From a technological point of view, all options are available. But as long as the economic feasibility depends on volatile markets for hydrogen and, consequently for methanol, ammonia etc., then we won’t make progress. If the economy doesn’t make sense, we will not be able to capitalize on the potential of these new technologies.
We need to make politicians aware, but I see serious challenges in the communication between politicians and chemists and engineers. Industry does suffer too, but it has its lobby in place to some extent, while academia doesn’t. It is important we academics explain to politicians that we really want to do relevant research, create impact and implement our technologies and what we need from them. We should be able to do this; after all, we are all teachers, we train our students and are skilled in didactics. There is a strong momentum now and the Netherlands has a track record of good industry-academia relations to understand the mutual interests and define technological and societal goals towards sustainable development. The challenge however is that we lack a clear path for academia to operate towards implementation.’
‘Paired electrolysis allows production of useful compounds at both electrodes’
Guido Mul, Professor of Photocatalytic Synthesis at the University of Twente
‘The key question when considering our route towards the refinery of the future concerns the supply of carbon. Of the four elements that we need the most in chemical processes, being carbon, hydrogen, oxygen and nitrogen, we can source the last three out of water and air, but where do we get the carbon from once we stop using crude oil and natural gas? There are three predominant options: plastic waste, biomass and CO2. Within ARC CBBC, we participate in the multilateral project “New chemistry for a sustainable future” and here, we focus on the third option: using CO2 as a feedstock.

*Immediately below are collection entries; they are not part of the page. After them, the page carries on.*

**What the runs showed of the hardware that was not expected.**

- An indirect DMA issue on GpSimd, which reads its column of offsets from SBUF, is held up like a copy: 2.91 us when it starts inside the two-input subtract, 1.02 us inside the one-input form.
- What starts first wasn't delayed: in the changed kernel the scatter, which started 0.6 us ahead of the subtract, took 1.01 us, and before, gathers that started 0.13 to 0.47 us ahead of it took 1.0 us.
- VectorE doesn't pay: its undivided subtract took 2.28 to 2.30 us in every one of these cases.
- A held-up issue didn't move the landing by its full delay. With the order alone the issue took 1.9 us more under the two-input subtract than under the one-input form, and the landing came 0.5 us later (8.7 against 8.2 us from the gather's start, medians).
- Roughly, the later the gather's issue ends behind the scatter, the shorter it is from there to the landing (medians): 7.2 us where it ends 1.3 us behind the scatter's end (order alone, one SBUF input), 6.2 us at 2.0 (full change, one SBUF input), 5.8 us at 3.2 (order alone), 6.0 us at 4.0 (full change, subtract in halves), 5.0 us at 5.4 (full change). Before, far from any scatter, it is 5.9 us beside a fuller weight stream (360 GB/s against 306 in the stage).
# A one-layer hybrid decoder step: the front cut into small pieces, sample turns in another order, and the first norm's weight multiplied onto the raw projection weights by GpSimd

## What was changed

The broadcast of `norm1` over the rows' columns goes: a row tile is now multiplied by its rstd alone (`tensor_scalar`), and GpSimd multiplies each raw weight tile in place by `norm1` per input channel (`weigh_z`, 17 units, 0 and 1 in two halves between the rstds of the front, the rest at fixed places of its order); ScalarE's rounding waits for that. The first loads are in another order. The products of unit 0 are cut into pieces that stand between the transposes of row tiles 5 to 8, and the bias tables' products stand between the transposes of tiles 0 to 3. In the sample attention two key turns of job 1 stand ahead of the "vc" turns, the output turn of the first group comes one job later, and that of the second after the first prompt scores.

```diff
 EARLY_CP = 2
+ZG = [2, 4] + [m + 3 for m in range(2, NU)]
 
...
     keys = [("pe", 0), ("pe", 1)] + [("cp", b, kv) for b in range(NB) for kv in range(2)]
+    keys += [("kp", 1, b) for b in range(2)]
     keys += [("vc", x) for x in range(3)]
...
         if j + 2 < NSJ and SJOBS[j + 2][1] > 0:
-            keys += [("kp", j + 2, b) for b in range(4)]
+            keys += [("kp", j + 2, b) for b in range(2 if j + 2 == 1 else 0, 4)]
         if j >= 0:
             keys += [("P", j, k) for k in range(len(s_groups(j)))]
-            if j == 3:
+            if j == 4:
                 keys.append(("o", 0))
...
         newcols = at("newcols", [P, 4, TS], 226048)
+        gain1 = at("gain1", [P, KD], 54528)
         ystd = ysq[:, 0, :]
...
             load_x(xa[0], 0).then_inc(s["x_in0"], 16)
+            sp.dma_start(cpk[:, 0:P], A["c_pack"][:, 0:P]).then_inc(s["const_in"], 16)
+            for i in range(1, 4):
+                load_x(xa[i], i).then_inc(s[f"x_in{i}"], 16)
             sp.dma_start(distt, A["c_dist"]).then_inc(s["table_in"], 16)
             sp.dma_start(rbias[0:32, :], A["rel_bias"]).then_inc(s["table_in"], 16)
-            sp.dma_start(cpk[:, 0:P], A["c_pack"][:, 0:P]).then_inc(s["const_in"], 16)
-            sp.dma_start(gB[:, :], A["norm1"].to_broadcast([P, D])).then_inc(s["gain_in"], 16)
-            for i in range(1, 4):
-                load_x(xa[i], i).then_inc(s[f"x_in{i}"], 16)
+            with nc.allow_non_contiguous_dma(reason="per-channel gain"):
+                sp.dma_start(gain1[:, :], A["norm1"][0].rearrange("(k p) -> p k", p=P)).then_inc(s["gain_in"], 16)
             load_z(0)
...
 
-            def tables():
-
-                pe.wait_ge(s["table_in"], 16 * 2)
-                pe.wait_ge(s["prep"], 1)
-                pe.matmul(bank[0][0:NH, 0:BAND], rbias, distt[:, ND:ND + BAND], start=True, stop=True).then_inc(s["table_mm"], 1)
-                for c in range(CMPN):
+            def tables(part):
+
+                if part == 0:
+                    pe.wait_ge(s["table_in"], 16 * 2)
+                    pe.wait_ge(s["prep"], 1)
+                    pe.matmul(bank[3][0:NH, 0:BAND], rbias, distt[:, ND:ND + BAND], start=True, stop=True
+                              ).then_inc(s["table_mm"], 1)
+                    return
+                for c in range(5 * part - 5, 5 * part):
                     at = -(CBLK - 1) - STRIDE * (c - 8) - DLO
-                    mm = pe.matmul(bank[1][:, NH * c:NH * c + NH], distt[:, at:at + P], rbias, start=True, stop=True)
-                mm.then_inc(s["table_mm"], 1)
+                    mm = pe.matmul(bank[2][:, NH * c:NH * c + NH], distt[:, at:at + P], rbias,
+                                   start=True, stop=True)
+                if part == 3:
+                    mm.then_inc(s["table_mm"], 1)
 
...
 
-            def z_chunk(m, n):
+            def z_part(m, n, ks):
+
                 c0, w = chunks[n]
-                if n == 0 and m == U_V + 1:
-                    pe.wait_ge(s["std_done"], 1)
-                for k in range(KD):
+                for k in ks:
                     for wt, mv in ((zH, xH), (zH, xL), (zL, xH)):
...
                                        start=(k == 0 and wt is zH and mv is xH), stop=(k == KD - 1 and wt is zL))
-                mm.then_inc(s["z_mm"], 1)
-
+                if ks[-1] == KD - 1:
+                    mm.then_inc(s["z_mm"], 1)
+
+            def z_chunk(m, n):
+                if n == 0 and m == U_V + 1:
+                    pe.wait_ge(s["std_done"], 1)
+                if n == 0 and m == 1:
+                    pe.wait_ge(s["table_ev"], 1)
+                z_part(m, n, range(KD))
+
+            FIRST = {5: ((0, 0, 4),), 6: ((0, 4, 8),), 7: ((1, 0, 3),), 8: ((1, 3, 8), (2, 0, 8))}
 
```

Through electrochemical reduction, you can release the C out of CO2 and that line of research has expanded immensely over the past years. Even so, there is still a lot of work to be done before we can deploy the large-scale electrochemical conversion of CO2 in a competitive manner. One of the problems is that you’re dealing with a three-phase process in the electrolyser: a gas phase (CO2), a liquid phase (water), and a solid phase (electrodes).
Copper is the material of choice for the electrodes, but it is not stable in most applied experimental conditions. When the reaction progresses, copper ions will dissolve, which changes the performance of the electrode. A major technological challenge is to ensure optimal contact of CO2 and the catalytic surface and to this end, we employ so-called porous gas-diffusion electrodes. But it is very difficult to maintain a constant interface between the gas and liquid phases to prevent “flooding”; when water infiltrates the porous electrode, leading to less available catalytic surface for CO2 to react and allowing the competing production of hydrogen.

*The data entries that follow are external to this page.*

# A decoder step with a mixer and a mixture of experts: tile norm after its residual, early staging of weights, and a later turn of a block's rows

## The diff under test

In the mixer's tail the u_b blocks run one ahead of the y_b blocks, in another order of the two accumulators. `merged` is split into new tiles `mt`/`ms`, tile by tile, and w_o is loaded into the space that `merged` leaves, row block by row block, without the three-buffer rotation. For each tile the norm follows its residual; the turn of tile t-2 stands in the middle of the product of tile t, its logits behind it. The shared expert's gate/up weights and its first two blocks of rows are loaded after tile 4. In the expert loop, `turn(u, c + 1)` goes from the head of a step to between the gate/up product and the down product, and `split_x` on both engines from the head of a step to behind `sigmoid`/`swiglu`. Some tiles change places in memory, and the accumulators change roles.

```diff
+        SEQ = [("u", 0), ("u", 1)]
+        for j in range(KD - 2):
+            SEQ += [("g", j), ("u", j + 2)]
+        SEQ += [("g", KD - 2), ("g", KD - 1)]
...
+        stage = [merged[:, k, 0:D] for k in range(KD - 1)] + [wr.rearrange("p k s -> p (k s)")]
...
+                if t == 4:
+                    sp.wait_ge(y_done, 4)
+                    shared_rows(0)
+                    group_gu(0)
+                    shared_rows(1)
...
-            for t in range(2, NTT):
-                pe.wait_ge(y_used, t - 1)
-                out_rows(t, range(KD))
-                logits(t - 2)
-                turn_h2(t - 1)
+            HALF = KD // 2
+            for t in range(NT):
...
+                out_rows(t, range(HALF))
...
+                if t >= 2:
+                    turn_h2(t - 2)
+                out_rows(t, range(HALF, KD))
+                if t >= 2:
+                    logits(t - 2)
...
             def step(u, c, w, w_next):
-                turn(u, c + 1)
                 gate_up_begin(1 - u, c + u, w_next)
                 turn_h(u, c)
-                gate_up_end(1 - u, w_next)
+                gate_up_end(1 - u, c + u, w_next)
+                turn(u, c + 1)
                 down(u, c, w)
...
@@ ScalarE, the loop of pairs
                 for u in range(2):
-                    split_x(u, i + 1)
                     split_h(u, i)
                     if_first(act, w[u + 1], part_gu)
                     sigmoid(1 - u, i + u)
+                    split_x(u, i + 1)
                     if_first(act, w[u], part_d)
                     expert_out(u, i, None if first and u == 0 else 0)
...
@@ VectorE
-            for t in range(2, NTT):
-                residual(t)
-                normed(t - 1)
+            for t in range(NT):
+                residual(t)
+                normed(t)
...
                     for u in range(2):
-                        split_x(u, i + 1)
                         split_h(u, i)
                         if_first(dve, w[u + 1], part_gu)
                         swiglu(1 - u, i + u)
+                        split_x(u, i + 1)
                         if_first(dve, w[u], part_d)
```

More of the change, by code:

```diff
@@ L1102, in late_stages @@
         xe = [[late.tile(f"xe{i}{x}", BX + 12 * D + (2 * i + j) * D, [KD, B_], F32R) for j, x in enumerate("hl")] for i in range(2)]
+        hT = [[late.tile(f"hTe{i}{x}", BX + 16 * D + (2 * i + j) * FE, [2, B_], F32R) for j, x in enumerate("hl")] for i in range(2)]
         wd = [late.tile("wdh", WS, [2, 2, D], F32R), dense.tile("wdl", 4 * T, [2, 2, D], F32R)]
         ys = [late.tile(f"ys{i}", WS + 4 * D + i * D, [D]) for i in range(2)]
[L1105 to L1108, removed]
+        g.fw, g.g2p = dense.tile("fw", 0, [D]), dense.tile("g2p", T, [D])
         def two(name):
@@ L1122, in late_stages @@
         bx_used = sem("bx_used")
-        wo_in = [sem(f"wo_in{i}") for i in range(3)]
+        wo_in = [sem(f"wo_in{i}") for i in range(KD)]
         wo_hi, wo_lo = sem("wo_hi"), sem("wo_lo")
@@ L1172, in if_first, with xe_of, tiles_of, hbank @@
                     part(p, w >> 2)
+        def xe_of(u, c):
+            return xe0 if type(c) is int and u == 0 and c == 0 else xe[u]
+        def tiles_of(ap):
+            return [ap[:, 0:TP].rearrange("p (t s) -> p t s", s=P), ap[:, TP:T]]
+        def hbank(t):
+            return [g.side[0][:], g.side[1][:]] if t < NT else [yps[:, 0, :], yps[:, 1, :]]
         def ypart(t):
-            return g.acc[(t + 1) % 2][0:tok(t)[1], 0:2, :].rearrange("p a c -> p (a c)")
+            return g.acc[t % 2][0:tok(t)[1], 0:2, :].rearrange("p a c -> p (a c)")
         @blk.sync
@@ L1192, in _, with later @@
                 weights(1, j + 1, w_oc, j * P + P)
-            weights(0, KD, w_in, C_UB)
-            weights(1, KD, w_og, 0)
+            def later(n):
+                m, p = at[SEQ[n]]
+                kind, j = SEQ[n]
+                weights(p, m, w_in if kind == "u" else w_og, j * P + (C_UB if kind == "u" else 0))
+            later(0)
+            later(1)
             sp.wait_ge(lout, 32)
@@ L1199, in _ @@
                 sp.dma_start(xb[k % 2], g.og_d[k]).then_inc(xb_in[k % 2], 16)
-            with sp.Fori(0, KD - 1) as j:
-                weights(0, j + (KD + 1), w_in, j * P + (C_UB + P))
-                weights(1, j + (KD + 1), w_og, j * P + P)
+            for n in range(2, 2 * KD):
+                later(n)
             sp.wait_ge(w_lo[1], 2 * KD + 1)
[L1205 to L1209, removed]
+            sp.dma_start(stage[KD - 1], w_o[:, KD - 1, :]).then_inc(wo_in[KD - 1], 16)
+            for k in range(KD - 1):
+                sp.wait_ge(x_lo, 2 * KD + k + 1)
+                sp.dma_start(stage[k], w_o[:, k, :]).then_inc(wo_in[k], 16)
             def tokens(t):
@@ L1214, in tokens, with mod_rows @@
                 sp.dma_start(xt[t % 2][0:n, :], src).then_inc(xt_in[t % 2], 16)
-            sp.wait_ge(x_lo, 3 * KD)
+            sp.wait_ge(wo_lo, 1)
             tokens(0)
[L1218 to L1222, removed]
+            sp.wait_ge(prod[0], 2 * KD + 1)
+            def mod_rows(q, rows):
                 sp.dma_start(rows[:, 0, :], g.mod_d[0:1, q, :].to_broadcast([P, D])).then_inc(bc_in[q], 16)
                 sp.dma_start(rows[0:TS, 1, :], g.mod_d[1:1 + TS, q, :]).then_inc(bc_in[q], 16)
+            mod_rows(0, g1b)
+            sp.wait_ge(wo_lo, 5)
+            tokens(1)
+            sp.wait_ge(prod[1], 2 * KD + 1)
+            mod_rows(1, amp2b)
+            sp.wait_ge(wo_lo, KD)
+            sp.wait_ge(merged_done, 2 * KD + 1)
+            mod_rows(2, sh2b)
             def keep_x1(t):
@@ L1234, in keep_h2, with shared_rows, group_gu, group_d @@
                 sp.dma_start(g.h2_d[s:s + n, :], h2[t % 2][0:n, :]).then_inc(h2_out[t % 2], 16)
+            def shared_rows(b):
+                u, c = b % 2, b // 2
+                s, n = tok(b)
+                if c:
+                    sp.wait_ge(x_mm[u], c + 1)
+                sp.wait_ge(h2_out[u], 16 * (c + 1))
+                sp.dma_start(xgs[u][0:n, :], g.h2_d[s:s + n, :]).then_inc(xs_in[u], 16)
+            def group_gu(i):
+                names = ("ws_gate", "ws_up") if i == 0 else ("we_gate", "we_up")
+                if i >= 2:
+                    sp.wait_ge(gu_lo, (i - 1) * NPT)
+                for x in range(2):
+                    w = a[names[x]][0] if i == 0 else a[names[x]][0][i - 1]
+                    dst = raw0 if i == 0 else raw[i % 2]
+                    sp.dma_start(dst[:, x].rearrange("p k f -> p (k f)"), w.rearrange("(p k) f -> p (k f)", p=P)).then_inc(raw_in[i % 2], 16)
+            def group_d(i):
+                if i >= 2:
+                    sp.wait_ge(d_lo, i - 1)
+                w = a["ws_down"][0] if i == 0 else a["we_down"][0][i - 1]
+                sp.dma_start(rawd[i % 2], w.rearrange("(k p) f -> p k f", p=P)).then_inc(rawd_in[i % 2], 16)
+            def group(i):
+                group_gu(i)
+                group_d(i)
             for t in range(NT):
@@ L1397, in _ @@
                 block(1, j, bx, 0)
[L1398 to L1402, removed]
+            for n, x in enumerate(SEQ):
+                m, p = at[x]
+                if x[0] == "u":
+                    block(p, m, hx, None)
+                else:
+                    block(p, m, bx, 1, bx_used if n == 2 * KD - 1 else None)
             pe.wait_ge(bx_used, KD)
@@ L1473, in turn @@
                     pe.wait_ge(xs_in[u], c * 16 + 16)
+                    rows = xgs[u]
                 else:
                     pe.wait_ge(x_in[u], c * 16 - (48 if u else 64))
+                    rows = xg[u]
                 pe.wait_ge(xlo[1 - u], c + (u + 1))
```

But that is just one part of the story. The other challenge is to make this whole process economically viable and therefore we are also concentrating on the reactions taking place at the anode, where oxygen is produced. As there is no relevant market for oxygen, we are developing a concept known as “paired electrolysis” in which useful compounds are produced at both electrodes.
One of the possibilities we are pursuing is the selective oxidation of short alkenes like ethylene and propylene, to produce epoxides. Particularly for propylene-oxide this may offer an interesting route as current catalytic processes are indirect and inefficient, whereas there is serious demand for propylene-oxide as a solvent or a feedstock for polymers. In our set-up, using organometallic complexes such as silver pyridines as catalysts, we could produce propylene-oxide, but also ethylene-oxide from ethylene, all in one reactor starting from CO2. If we can make this work, we are realizing important steps forward in both the feedstock and the energy transition.
Of course, this requires access to cheap, “green” electrons, which are becoming the energy input of the future. And that raises other questions. Will we let ourselves become dependent on the electricity supply from other areas that have a competitive advantage, for example the Middle East? Or will we take the necessary steps here to secure affordable electricity?’
‘I think many people underestimate the amount of work that is still ahead of us’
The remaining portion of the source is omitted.